Oregon-based Veterinarian Gives Her Expert Advice | by Art Cosgrove
Dr. Moriah Kaufman is a veterinarian who works in the Portland/Gresham area of Oregon. She gave us a vet’s perspective on the efficacy and future of cannabis as a treatment for pets. Her opinions and views are strictly those of a scientist and do not necessarily reflect the views of anyone other than Dr. Kaufman, unless otherwise stated.
Emerald Magazine: How do dogs and cats react to THC?
MK: It’s something we mostly see in dogs. Cats don’t really ingest too much THC, because dogs are more likely to go after an owner’s edibles. Typically, what we see is hypothermia, dysphoria — that means confusion, shaking, seizure-like activity — they’re often hyper-responsive to stimuli. Sometimes they’ll scream in what seems like pain if you touch them (it may just be surprise). These are signs of confusion and fear, as if they don’t know where they are. It’s just not a good experience for them.
EM: What is it about THC that is toxic to dogs?
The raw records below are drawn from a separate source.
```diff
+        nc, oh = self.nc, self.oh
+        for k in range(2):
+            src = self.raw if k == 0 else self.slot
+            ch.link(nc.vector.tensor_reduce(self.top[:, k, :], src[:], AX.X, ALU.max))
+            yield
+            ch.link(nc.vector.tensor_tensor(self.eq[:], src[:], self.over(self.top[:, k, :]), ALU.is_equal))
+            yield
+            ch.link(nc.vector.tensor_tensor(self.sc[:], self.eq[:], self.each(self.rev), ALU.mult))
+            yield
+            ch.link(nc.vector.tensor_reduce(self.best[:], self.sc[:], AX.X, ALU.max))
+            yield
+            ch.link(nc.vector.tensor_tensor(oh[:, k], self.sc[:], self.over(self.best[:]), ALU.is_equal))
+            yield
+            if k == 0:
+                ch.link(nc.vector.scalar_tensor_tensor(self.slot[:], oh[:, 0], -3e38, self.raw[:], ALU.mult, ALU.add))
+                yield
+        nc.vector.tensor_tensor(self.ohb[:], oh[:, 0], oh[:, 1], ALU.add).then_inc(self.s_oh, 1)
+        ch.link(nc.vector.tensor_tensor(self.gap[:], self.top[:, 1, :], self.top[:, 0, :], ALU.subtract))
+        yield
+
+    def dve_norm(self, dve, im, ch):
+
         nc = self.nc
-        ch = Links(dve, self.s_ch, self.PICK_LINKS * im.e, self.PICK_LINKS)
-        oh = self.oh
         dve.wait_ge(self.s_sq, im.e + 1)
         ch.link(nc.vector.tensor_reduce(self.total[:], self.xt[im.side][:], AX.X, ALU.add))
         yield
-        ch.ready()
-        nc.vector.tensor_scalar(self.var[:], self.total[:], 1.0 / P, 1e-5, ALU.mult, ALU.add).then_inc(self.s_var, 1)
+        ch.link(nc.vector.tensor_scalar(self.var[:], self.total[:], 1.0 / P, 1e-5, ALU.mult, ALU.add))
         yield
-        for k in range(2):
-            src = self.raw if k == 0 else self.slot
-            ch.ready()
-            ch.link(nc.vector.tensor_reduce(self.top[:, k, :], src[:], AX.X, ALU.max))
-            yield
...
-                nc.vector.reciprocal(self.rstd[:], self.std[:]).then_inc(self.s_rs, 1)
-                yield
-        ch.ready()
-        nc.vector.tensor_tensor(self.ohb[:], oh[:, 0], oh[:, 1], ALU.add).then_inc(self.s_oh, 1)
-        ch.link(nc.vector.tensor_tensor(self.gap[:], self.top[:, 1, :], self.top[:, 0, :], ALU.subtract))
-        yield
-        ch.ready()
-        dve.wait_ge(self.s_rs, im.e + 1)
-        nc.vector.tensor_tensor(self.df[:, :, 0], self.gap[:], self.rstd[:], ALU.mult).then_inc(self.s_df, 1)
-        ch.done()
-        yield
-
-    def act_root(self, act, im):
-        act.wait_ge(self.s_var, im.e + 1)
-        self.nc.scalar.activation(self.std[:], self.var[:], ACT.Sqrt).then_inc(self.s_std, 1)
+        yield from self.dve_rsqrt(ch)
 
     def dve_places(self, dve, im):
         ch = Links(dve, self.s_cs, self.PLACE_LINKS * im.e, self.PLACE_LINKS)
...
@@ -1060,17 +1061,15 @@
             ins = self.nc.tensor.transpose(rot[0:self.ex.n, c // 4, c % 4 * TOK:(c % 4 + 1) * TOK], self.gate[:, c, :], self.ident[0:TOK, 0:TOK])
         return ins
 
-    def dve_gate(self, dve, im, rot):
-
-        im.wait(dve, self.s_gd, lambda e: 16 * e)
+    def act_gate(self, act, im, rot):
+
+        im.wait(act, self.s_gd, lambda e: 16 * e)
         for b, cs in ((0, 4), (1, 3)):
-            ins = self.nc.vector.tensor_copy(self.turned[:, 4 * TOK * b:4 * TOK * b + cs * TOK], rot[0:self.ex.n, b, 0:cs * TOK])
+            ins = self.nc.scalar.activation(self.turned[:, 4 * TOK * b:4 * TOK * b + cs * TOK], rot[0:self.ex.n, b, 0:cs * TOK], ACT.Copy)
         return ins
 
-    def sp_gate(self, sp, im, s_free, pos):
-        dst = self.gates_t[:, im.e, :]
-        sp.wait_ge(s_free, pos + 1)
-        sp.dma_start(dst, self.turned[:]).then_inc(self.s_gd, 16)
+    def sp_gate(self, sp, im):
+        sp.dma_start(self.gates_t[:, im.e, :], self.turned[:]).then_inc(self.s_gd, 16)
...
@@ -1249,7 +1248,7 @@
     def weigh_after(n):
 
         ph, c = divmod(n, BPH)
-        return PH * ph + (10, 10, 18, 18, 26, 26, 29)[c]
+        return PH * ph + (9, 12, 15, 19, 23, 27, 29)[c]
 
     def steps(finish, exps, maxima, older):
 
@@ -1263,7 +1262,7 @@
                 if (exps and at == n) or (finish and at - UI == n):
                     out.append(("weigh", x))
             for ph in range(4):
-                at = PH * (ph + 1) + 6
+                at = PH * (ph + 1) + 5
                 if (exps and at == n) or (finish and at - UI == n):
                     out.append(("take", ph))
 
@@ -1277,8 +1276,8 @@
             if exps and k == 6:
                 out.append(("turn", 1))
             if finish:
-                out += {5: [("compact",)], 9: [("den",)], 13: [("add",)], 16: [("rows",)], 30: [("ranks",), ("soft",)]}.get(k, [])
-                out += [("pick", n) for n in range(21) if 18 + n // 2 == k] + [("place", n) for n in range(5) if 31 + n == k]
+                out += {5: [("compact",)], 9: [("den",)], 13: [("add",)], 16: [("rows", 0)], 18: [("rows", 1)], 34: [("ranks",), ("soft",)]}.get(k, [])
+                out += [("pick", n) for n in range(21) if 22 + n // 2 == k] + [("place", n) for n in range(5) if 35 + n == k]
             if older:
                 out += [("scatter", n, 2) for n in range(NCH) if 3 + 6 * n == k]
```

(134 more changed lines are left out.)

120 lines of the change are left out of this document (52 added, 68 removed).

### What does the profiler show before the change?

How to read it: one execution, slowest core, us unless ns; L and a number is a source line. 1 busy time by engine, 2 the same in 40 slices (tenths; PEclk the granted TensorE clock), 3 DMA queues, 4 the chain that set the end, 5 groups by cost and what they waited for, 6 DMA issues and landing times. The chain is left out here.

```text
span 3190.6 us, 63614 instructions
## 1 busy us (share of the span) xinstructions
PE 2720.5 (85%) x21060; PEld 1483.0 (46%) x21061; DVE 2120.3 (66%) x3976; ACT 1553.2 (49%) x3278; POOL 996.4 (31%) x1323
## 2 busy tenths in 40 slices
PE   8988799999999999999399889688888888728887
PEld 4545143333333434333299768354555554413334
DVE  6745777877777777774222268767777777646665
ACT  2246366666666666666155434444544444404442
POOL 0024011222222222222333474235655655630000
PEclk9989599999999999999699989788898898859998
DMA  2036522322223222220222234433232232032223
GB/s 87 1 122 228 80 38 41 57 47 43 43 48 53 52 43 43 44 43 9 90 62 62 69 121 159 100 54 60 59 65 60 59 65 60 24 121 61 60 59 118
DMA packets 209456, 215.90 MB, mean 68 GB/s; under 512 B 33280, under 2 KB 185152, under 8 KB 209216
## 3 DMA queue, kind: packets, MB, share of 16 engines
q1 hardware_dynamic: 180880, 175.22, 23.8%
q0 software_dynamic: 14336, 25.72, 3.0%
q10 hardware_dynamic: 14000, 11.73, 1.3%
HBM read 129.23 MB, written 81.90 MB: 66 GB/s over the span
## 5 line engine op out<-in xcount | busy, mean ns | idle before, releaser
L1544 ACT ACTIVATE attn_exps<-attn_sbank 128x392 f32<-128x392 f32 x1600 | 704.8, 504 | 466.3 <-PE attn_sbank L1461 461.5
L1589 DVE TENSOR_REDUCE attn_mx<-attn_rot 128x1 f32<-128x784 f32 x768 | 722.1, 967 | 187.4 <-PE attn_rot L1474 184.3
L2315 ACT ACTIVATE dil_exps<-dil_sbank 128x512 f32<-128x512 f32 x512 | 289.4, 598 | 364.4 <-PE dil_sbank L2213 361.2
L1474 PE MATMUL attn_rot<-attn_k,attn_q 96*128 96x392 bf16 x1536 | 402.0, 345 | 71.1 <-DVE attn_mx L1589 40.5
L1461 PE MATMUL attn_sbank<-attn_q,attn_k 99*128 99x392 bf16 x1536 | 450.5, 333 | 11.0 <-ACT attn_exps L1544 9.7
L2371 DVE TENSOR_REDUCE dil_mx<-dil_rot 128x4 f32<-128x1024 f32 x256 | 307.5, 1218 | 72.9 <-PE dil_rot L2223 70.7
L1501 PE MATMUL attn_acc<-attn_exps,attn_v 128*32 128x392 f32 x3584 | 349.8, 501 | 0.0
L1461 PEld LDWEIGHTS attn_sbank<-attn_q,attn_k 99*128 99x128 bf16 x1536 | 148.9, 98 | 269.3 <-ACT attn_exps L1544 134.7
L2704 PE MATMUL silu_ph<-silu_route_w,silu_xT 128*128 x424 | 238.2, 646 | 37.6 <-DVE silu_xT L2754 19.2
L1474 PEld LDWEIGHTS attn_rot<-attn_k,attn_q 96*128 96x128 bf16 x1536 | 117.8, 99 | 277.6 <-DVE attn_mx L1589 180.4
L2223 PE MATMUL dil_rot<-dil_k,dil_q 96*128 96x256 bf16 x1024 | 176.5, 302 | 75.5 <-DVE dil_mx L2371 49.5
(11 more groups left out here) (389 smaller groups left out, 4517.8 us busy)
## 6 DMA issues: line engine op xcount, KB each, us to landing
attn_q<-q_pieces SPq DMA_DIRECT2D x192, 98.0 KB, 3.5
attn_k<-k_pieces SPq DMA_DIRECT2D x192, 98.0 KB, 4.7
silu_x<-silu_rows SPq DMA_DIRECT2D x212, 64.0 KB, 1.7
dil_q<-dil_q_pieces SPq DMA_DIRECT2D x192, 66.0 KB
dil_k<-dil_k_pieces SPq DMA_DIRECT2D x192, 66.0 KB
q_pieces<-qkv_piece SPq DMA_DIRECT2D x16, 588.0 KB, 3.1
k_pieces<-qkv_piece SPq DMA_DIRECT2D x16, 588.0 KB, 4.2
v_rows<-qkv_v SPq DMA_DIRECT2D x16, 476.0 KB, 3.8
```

MK: Dogs can’t choose to be high. So it’s like they’re overdosing on something that causes negative side effects — now does that mean that toxic metabolites are affecting their organs? In extreme cases, yes, but in a more traditional sense of the term ‘toxicity,’ as in a poison, it’s not the same thing.
EM: Do you recommend the use of cannabis for pets in any therapeutic form?
MK: We’re still really far from having good studies and good dosing recommendations for animals. The AVMA’s stance on it is […] there’s not enough research, we can’t legally recommend it. As of now, the law states it’s a drug that doesn’t have any therapeutic value.
EM: What about CBD products? Is the stance the same on that?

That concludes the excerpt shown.